Follow up studies showed that most of our patients recovered without appreciable neurological sequelae and resumed a normal life. The mortality in our series is low (3%), comparable with some other series.33 Indefinite confinement to bed or wheelchair or prolonged mechanical ventilator dependence was not found in our patients. These results indicate that Guillain-Barré syndrome is a disease with a good prognosis in patients who survive the acute stage. On the other hand, FS is not always benign although it has been considered to be a disease with a uniformly benign course.4 Persistent disability due to ataxia did occur in our two patients with FS.

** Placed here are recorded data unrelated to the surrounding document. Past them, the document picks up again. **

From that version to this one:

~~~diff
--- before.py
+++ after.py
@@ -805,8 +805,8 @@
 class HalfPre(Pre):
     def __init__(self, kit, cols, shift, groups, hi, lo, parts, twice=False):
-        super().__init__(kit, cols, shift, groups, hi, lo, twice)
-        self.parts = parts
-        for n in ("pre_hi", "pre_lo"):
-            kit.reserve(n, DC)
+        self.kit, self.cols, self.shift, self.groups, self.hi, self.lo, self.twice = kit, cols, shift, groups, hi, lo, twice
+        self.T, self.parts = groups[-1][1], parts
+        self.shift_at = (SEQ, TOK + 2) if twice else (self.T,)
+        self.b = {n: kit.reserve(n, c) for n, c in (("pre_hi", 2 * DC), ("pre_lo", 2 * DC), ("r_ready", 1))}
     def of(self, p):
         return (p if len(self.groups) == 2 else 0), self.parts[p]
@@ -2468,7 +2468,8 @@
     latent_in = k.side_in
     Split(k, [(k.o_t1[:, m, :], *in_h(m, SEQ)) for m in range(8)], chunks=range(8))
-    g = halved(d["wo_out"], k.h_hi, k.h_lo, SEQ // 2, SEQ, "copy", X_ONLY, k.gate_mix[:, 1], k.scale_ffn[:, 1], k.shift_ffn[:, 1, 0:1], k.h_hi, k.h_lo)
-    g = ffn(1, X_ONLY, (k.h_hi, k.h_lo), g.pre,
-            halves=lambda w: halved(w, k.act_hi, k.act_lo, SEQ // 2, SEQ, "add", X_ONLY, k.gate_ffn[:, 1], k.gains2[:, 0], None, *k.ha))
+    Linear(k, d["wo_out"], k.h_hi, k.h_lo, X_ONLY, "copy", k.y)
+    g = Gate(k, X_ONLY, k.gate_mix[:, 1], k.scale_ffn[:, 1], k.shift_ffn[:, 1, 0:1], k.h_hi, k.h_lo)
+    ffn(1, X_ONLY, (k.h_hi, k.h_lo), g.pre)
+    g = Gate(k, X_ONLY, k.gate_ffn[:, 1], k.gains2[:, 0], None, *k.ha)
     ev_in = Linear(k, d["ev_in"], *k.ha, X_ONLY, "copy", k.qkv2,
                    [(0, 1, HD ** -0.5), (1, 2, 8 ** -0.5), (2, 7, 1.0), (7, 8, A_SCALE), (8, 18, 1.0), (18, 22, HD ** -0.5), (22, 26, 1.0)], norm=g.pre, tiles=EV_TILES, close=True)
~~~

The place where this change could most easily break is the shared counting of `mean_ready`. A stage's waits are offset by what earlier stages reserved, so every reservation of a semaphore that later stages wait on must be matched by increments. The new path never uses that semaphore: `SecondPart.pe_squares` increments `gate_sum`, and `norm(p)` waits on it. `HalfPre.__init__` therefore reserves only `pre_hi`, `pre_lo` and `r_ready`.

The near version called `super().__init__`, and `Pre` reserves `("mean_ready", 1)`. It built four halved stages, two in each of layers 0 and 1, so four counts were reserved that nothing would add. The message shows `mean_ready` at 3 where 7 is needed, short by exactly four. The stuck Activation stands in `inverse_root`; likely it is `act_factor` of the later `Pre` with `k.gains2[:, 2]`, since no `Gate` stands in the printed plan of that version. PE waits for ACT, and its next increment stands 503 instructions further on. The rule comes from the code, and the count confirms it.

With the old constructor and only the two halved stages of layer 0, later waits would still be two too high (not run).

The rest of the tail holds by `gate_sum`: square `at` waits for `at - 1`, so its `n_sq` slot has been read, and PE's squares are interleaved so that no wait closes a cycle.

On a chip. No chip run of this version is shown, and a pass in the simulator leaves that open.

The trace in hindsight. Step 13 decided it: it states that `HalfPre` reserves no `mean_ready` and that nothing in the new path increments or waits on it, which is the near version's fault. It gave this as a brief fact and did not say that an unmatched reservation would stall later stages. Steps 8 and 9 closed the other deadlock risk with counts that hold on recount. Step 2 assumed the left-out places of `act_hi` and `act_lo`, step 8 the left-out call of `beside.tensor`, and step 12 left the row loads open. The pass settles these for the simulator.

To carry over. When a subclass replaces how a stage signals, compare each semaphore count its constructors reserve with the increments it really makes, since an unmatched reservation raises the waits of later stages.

Previous studies on Guillain-Barré syndrome have identified several clinical features in patients associated with a poor outcome. These include old age, rapid progression of the illness, and ventilator dependence.14 34-36 Electrophysiological studies have been reported to be more precise in predicting a poor prognosis; the criteria used previously included mean CMAP amplitude ⩽ 20%34 or 10%36 of lower limit of normal, and compound abductor pollicis brevis muscle action potentials being absent or <1 mV.14 35 Appreciable short term benefits from plasmapheresis as shown by the decrease in the duration of artificial ventilation, the time to onset of motor recovery, and the time to walk independently, have been noted.33 34 37 38In addition, a long term beneficial effect from plasmapheresis was seen in one study.39 In our study, three features correlated with a poor outcome: ventilator dependence, a low mean CMAP amplitude (⩽ 10% of lower limit of normal), and age greater than 40 years. Considerable clinical improvement shortly after the beginning of plasmapheresis was found in most of our patients who received this treatment. However, a long term beneficial effect of plasmapheresis was not detected.